The divestiture by Centene of its IlliniCare Health Plan subsidiary is the latest effort by the health insurance companies to win over regulators to their merger. The merger has already “received approvals from insurance and health care departments from 26 states,” Centene said Monday.
“The transaction entails the sale of Centene’s Medicaid and Medicare Advantage lines of business in Illinois,” Centene said Monday in a statement announcing the divestiture. “Centene will retain IlliniCare’s Medicare-Medicaid Alignment Initiative (“MMAI”) business and IlliniCare’s statewide YouthCare foster care contract, set to commence in February 2020. Centene’s Ambetter business in Illinois is not affected.”
Financial terms of the IlliniCare transaction weren’t disclosed Monday.

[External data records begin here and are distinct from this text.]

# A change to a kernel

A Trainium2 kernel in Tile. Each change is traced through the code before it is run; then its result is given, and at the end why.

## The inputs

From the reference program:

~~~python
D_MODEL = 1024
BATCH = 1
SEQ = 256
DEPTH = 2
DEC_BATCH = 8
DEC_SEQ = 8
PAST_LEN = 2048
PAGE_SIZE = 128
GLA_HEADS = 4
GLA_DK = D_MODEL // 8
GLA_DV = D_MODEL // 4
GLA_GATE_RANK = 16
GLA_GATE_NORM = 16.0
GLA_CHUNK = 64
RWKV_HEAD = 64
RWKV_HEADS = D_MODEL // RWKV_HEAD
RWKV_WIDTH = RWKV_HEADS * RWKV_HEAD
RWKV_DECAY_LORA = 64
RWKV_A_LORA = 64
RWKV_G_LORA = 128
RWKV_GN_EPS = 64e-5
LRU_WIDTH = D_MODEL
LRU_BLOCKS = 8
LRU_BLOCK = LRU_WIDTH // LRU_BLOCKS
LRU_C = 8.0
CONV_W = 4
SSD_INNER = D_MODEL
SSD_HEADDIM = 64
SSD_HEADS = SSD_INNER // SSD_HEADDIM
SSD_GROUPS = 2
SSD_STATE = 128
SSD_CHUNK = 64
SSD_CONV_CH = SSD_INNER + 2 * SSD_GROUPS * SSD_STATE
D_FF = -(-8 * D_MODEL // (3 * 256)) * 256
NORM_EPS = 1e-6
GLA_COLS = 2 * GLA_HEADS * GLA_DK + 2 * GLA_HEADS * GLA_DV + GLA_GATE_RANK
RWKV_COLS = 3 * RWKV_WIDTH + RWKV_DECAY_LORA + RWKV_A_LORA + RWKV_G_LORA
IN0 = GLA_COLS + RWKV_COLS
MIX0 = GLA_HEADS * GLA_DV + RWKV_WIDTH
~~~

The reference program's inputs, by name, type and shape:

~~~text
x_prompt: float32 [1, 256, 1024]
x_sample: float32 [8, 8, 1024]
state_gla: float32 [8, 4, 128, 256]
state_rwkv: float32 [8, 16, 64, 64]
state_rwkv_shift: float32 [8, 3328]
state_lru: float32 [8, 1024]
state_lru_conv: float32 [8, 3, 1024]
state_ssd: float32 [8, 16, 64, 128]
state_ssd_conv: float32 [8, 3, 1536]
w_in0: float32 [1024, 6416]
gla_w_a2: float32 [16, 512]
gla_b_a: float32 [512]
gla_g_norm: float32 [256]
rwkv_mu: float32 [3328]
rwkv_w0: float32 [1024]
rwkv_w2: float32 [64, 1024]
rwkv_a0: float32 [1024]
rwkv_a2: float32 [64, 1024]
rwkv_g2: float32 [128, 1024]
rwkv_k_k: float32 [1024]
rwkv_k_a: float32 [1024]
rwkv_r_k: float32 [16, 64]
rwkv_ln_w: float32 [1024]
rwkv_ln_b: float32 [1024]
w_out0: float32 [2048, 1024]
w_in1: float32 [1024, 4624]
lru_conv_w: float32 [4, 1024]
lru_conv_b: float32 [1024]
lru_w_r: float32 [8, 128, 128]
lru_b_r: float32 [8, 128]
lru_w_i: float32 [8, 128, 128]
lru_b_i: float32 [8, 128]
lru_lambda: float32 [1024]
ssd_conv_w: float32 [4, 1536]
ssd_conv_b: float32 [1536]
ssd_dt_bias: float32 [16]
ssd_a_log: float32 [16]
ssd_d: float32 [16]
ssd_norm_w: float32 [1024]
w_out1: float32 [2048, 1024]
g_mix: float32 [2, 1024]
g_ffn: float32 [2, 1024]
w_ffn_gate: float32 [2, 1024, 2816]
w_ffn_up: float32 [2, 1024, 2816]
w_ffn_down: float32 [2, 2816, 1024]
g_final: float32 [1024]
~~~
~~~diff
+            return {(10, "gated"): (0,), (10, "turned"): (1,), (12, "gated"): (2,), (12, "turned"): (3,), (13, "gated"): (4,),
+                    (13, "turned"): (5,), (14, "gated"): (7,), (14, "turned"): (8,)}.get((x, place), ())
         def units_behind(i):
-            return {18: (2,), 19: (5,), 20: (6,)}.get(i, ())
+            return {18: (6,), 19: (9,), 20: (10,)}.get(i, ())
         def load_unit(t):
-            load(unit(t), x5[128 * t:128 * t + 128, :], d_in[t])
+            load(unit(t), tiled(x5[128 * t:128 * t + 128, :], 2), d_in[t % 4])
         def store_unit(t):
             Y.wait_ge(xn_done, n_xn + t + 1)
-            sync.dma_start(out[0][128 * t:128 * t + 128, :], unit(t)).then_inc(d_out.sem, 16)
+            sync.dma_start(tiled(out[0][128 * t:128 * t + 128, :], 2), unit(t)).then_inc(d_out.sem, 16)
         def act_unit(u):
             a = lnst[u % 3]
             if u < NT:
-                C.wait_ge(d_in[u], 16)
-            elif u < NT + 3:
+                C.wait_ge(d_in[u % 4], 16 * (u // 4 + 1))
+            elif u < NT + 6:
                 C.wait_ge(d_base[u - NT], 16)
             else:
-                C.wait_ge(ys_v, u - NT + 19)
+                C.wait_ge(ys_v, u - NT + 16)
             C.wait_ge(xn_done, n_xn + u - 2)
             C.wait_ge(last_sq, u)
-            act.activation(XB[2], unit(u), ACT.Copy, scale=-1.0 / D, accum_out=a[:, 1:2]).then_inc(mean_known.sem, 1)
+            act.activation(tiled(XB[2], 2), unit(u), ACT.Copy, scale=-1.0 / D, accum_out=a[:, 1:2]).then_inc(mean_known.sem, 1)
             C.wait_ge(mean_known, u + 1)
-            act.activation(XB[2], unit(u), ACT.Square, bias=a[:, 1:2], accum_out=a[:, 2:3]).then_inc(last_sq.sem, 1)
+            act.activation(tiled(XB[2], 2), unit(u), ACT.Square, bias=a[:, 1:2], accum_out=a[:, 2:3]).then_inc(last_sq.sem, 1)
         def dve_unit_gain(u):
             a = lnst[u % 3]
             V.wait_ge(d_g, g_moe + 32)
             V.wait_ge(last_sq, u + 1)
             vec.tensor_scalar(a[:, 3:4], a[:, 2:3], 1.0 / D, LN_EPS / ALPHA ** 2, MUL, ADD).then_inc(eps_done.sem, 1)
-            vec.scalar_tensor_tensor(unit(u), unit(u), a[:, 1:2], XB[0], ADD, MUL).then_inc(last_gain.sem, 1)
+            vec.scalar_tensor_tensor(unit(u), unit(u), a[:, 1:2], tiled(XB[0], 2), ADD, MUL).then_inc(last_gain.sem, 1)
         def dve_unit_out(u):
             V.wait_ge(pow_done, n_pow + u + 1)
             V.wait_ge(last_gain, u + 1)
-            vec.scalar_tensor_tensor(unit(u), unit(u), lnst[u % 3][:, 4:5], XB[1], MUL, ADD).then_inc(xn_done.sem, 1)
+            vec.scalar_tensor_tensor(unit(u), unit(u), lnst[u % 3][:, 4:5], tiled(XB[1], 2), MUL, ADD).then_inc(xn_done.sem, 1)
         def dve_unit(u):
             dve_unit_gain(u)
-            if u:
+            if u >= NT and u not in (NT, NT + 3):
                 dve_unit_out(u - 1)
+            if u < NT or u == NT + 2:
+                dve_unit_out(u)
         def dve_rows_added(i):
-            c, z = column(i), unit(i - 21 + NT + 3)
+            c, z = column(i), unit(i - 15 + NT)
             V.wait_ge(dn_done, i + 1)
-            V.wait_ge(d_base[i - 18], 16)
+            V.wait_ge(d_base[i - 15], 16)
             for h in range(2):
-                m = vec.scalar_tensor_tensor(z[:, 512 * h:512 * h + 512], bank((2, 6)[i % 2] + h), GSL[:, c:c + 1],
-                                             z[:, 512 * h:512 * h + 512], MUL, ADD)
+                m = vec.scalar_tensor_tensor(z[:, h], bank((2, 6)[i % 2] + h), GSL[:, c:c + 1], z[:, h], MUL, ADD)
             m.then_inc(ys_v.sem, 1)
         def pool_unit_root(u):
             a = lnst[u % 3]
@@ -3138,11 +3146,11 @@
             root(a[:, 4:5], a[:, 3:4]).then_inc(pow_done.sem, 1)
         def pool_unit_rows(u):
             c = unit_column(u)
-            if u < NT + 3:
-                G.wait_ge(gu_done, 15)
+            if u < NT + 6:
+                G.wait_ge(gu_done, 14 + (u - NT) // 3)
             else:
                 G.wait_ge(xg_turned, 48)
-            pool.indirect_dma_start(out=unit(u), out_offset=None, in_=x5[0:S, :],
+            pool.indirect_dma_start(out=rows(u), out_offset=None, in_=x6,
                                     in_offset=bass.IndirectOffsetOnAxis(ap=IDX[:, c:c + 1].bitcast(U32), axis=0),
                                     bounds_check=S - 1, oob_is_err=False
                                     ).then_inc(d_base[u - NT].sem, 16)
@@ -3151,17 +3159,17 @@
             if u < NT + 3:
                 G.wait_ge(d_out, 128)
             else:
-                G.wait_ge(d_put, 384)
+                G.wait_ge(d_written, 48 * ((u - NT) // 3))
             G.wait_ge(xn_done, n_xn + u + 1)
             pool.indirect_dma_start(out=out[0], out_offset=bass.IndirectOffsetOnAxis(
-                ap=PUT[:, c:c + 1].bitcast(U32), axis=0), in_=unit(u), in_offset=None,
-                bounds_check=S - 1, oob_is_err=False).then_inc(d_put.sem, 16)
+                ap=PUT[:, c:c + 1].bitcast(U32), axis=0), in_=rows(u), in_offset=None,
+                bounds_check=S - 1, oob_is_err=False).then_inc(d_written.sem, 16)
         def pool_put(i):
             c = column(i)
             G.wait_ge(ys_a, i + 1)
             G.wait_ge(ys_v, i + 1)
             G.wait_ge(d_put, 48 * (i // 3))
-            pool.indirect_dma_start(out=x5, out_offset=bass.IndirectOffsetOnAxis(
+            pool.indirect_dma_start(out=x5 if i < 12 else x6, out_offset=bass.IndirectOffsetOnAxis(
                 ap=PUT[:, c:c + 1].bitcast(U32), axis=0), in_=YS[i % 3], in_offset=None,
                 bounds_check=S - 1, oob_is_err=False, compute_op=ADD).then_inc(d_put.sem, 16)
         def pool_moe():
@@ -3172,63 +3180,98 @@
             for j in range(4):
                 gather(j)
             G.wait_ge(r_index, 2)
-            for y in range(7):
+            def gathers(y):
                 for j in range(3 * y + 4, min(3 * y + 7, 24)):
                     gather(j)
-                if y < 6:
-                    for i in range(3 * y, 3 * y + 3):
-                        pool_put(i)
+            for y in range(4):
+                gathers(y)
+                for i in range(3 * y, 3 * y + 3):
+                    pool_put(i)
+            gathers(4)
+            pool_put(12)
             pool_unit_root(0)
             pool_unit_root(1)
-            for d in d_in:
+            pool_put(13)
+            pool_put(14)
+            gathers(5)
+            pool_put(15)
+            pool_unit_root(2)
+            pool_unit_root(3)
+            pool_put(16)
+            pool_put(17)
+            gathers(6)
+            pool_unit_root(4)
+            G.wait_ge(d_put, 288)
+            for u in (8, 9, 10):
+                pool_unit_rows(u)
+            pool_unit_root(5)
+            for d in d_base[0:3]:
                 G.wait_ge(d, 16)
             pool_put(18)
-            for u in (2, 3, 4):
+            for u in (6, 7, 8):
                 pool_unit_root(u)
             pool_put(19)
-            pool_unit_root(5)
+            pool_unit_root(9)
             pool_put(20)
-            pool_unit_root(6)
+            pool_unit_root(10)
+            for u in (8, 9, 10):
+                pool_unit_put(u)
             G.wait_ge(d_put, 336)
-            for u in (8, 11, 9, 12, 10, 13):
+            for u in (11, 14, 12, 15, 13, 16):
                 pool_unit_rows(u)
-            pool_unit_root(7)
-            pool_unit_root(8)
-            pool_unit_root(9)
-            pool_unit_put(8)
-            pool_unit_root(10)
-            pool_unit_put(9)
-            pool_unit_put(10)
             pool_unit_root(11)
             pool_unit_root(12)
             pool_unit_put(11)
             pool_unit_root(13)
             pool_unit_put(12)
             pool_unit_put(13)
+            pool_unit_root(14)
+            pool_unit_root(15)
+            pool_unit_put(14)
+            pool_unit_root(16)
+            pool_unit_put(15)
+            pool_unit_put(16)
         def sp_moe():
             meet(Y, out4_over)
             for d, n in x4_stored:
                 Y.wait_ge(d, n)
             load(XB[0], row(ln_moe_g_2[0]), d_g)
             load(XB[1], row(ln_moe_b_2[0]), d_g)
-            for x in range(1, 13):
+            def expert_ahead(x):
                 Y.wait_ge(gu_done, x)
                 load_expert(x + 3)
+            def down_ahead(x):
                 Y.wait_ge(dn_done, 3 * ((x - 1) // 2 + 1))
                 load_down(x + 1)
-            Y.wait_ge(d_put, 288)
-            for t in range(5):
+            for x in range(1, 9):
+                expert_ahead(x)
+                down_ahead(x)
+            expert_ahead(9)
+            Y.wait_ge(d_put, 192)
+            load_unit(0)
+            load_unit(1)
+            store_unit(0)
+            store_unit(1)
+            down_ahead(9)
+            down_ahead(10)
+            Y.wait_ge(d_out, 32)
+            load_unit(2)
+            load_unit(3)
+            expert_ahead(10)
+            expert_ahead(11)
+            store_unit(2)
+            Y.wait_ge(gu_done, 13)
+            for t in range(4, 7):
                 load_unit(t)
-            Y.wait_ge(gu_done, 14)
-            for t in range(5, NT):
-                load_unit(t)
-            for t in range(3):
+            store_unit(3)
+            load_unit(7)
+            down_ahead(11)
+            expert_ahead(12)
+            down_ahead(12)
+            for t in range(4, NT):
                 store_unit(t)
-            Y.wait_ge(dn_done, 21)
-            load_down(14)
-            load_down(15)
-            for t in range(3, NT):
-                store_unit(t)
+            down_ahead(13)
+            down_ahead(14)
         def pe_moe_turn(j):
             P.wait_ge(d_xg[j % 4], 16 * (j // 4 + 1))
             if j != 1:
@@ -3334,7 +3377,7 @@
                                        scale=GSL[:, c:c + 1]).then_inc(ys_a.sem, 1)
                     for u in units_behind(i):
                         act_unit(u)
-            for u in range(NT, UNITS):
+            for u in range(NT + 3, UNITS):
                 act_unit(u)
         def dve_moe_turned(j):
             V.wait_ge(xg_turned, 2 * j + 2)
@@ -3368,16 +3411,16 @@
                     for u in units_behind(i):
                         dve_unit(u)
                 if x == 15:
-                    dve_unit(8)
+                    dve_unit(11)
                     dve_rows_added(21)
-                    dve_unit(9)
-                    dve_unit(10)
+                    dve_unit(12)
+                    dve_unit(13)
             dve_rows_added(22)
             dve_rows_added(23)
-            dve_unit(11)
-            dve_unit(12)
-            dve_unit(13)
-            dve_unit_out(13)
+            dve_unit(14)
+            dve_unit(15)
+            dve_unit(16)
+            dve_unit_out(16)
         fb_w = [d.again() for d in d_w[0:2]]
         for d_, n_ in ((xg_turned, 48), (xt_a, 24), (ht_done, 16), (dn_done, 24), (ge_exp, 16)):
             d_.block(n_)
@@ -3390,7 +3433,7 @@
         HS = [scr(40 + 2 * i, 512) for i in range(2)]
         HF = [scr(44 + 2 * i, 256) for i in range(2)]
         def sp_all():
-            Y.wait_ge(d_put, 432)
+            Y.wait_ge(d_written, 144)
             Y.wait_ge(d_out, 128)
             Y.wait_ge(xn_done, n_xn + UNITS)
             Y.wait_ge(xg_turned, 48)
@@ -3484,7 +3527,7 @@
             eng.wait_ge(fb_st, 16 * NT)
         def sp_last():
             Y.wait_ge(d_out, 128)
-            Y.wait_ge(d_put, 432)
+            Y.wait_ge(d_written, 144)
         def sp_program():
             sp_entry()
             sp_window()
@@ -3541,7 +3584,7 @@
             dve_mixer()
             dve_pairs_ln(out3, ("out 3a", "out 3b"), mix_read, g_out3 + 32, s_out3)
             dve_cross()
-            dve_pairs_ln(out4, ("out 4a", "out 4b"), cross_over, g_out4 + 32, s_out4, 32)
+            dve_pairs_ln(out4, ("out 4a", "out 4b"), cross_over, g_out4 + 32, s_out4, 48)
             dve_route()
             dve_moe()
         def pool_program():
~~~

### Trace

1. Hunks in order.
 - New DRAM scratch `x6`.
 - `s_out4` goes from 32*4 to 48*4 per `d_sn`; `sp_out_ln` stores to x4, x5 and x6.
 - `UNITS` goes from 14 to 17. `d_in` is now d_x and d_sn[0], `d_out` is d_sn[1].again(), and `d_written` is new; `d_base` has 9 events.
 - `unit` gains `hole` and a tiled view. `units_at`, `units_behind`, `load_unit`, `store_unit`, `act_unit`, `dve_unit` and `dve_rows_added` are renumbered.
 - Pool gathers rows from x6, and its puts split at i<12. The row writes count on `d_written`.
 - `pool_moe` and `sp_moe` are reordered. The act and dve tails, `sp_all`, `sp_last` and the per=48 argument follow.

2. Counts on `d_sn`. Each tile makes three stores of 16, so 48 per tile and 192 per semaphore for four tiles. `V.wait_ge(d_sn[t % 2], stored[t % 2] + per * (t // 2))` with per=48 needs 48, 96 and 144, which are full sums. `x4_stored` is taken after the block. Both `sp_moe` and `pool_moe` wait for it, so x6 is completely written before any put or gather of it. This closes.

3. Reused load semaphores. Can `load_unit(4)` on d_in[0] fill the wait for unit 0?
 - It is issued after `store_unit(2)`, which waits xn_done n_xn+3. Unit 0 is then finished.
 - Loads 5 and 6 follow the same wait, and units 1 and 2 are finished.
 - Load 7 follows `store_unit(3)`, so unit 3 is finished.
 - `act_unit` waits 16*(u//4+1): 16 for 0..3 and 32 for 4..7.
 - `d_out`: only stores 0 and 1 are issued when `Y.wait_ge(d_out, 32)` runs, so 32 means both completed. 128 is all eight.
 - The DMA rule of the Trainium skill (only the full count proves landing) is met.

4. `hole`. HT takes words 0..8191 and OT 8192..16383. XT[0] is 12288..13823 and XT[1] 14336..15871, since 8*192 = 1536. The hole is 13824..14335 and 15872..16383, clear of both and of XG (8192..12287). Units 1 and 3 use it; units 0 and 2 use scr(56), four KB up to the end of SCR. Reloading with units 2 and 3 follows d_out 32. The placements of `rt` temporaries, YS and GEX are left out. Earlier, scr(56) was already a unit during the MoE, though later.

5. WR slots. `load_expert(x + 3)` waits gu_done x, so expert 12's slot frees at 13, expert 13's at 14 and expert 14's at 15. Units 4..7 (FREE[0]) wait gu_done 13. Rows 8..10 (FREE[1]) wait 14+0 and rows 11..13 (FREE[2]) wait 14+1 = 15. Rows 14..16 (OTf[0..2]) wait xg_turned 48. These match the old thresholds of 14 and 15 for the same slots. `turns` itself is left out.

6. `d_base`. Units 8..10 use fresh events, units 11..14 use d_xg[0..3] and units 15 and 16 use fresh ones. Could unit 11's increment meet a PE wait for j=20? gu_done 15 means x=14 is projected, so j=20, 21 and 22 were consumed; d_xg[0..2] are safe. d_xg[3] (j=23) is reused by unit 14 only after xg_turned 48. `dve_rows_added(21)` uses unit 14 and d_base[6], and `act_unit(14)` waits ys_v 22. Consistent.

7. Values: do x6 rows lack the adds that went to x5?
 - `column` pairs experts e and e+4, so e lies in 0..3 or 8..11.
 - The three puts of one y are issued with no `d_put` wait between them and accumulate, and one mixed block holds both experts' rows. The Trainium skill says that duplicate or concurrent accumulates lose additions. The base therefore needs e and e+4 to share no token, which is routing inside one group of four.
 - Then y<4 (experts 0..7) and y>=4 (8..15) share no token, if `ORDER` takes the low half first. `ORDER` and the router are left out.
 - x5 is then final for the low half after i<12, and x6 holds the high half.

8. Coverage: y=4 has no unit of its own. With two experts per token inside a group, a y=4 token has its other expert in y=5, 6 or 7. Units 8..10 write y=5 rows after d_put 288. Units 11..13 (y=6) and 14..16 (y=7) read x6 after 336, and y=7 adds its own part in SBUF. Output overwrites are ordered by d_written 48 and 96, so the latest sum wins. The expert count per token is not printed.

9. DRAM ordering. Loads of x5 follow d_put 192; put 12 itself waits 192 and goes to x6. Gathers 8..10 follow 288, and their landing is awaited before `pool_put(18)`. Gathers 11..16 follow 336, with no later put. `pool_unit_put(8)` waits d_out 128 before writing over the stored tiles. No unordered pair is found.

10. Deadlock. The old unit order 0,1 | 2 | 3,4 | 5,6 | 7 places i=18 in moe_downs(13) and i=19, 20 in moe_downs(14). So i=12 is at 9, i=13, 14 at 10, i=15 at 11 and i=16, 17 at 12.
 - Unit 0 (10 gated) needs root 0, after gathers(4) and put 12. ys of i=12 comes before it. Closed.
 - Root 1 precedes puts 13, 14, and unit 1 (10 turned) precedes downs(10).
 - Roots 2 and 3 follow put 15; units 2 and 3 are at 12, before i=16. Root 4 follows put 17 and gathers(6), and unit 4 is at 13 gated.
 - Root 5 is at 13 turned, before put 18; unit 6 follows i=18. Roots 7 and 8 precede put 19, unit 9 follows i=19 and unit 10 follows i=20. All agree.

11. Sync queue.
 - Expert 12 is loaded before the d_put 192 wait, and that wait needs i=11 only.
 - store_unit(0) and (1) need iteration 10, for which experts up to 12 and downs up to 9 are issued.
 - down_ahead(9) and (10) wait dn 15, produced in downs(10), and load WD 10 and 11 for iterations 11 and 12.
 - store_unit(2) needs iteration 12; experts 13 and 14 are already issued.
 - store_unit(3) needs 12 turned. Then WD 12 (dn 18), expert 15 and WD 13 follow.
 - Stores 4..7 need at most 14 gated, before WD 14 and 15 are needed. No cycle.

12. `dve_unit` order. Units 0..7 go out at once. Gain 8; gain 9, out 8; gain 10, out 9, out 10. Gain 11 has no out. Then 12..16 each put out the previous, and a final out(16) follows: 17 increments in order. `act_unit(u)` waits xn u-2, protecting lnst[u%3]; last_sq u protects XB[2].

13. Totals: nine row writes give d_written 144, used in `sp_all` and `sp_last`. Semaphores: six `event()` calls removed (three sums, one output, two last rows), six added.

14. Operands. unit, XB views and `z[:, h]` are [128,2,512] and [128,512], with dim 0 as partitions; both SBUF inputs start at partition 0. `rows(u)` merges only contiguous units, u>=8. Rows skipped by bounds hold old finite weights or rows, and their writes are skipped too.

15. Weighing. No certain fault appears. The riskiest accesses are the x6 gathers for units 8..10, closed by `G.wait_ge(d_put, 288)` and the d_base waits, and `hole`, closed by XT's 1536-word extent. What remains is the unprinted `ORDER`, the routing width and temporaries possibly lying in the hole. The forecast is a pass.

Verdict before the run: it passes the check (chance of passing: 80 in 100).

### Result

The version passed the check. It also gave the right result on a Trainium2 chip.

No Itch to Switch: Few Medicare Beneficiaries Switch Plans During the Open Enrollment Period | KFF | December 2, 2019
Each year, Medicare beneficiaries in private Medicare Advantage plans and Part D stand-alone prescription drug plans (PDPs) have the opportunity to change plans during the annual open enrollment period (October 15 to December 7). Medicare’s private plans vary significantly from each other and can change from one year to the next, which can have a significant impact on enrollees’ coverage and costs. The Centers for Medicaid & Medicare Services (CMS) encourages beneficiaries to shop for Medicare Advantage and prescription drug plans to potentially save money on prescriptions or get new benefits.
Understanding how Medicare private plan markets are working is increasingly important for both beneficiaries and the Medicare program overall. Many presidential candidates and policymakers have proposed establishing a public program, modeled on Medicare, to expand coverage, while others want to expand the role of private plans within Medicare itself. To inform these discussions, this analysis examines the share of people enrolled in Medicare Advantage prescription drug plans (MA-PDs) and PDPs who switched plans for the following year during the open enrollment periods between 2007 and 2016, the most current year available for analysis of Medicare private plan switching rates. This analysis excludes enrollees with low-income subsidies; more detailed methods are described below.